Wills register - will search

The primary goal of NORT was to simplify and speed up the inheritance procedure that must be carried out in the case of inheritance (especially the testamentary one). In order to facilitate the task of the heirs, notaries have been calling for years that NORT should be obligatory in every case of leaving a will in the form of a notarial deed (for the time being, the register is voluntary).

Leaving a will in the notary's register guarantees that a given declaration of will will not be lost, and that the heirs will be able to easily access it after the testator's death. This is important especially when an extract of a will is lost or damaged. Registering a will significantly reduces the risk of it not being found or found late. Start a free 30-day trial period with no strings attached! NORT allows you to search the system using the PESEL number of the testator and attempt to find any notarized or handwritten will left by him. The activity of searching, however, is payable - its cost oscillates around PLN 100–150. The applicant can be basically any person, especially if it belongs to the immediate family of the deceased. However, in order for a notary to start searching at NORT, it is necessary to submit an application and submit a copy of the testator's death certificate. A report is prepared from the search, which includes information about the number of wills found and the notary office where they were drawn up, or about the lack of registered wills. Remember that NORT does not contain the data of the heirs appointed to inherit or the contents of the left will - to obtain this information, it is necessary to visit the office where the deceased's last will was drawn up. However, access to the content of the notarial deed requires demonstration of the applicant's legal interest - for example, the fact of being a potential heir of the testator or a member of his immediate family may be invoked.

It is worth noting here that the entry in NORT remains secret for the entire life of the testator. In other words, in order to obtain information about a left will, the applicant must provide a copy of the death certificate of the person - without such a document, no notary will search the register. It is permissible to use another document confirming the death of the testator (e.g. a legally valid decision of a given court or a translated foreign document).

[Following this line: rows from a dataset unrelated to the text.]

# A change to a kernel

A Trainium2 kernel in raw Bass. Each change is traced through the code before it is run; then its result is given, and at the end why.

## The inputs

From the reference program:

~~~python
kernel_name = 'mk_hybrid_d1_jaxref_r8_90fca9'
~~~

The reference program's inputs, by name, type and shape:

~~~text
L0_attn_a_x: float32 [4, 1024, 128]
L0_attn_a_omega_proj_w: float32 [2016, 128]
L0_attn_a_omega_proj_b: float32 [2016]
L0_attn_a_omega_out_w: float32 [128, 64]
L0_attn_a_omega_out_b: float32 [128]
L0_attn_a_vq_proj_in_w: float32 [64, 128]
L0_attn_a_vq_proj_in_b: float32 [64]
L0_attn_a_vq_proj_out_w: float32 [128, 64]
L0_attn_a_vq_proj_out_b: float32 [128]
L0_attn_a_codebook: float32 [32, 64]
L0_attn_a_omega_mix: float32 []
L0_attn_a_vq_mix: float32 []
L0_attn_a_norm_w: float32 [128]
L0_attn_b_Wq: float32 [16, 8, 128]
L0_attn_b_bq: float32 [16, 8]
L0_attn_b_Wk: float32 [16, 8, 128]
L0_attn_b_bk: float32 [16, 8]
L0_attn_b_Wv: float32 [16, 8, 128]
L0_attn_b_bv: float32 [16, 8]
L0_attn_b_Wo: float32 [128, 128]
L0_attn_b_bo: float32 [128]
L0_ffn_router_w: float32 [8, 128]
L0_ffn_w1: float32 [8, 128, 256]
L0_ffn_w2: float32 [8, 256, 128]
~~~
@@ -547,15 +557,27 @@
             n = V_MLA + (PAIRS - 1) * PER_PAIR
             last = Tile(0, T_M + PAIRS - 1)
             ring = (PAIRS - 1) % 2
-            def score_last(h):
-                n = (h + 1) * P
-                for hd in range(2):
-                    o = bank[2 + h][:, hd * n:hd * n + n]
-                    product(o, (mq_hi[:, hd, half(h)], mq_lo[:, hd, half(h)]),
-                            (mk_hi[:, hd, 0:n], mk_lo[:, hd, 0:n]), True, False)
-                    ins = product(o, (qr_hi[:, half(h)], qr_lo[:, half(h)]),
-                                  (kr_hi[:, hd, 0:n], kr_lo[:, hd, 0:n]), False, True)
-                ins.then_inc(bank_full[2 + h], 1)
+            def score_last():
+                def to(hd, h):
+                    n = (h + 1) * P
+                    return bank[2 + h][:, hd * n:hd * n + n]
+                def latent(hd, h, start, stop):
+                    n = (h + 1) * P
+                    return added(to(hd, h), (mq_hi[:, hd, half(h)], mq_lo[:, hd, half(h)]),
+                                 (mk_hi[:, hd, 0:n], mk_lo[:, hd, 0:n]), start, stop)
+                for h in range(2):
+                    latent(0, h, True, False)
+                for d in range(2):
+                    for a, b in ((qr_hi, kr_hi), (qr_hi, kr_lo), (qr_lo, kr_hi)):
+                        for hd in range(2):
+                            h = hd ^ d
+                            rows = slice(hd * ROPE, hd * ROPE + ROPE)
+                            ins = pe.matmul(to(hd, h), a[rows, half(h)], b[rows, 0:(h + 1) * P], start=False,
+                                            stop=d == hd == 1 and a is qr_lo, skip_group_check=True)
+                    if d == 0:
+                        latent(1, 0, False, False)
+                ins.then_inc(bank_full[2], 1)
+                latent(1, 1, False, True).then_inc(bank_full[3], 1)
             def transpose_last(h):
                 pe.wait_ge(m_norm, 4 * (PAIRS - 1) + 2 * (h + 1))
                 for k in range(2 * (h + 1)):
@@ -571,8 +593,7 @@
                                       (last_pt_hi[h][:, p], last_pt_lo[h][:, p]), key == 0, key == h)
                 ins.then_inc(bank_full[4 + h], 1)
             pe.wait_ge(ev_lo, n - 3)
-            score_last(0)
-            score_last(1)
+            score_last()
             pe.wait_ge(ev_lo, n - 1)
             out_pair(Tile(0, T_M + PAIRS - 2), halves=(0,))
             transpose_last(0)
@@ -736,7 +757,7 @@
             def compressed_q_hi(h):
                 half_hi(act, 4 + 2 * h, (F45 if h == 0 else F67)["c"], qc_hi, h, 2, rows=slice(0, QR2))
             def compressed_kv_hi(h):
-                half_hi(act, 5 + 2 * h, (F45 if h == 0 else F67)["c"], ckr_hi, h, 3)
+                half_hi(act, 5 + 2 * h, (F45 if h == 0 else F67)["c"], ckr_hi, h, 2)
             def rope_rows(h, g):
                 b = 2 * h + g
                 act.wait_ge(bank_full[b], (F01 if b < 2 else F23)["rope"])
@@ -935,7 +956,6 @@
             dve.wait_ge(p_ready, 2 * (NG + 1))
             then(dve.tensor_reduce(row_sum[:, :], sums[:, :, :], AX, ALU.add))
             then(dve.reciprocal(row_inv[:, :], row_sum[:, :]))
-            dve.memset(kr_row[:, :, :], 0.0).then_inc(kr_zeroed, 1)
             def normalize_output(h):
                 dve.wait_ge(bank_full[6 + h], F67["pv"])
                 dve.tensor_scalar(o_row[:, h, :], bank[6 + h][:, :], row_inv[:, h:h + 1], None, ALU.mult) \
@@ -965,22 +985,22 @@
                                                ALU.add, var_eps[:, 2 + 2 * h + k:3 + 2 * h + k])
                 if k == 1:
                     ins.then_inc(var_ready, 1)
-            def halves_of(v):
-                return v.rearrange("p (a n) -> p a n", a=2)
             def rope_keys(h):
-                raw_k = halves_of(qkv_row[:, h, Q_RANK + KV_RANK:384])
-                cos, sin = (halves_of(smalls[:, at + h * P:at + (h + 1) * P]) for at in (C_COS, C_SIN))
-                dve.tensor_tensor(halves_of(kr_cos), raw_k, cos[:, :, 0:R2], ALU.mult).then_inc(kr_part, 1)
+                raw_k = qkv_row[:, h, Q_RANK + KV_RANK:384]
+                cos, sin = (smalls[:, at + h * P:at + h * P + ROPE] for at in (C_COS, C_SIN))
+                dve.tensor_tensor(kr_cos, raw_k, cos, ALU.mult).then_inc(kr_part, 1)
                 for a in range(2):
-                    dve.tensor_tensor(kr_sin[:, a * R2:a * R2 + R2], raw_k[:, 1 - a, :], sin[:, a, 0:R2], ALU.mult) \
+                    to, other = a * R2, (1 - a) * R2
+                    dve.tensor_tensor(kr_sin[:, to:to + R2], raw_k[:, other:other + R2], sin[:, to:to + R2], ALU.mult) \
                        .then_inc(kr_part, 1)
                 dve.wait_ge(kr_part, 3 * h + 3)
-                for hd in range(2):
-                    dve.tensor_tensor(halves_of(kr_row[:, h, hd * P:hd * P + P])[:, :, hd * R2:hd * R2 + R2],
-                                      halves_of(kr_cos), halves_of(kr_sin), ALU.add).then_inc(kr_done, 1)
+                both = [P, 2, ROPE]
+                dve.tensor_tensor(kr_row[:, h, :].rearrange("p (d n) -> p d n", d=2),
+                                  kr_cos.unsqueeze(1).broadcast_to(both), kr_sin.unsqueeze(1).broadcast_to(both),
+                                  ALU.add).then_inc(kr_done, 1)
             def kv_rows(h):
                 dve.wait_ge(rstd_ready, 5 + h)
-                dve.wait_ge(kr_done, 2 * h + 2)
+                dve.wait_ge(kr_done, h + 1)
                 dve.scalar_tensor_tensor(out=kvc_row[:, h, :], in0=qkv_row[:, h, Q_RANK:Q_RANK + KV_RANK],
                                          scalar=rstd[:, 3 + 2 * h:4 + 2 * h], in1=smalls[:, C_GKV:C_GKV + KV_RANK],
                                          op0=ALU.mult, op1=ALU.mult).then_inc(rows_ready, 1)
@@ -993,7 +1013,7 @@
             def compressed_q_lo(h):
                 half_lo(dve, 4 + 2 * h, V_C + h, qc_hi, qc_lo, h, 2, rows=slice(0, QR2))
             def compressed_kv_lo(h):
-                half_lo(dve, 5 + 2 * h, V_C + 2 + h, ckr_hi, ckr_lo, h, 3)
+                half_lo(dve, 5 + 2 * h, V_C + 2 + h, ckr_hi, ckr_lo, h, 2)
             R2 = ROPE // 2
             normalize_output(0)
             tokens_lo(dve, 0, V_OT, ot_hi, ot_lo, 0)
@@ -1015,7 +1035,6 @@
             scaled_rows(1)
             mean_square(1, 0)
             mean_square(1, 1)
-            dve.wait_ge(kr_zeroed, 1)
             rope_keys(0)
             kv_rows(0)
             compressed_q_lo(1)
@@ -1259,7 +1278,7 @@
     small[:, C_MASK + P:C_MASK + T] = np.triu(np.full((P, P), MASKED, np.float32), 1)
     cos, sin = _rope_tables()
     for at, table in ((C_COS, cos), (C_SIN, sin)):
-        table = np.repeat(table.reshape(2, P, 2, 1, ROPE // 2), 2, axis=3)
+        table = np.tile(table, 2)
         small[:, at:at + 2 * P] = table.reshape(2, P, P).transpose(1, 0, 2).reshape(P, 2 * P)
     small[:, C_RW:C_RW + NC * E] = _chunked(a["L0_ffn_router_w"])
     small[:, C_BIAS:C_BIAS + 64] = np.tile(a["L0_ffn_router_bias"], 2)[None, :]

Register of wills - summary

The register of wills in Poland is a system in which information about notarial and handwritten wills is stored, which have been submitted to a designated notary office for safekeeping. It is voluntary, but the entry is made at the testator's request. There is no additional charge. The register can also be used by all other persons if they are looking for a will left by the testator, provided that they are able to document the death of a potential testator.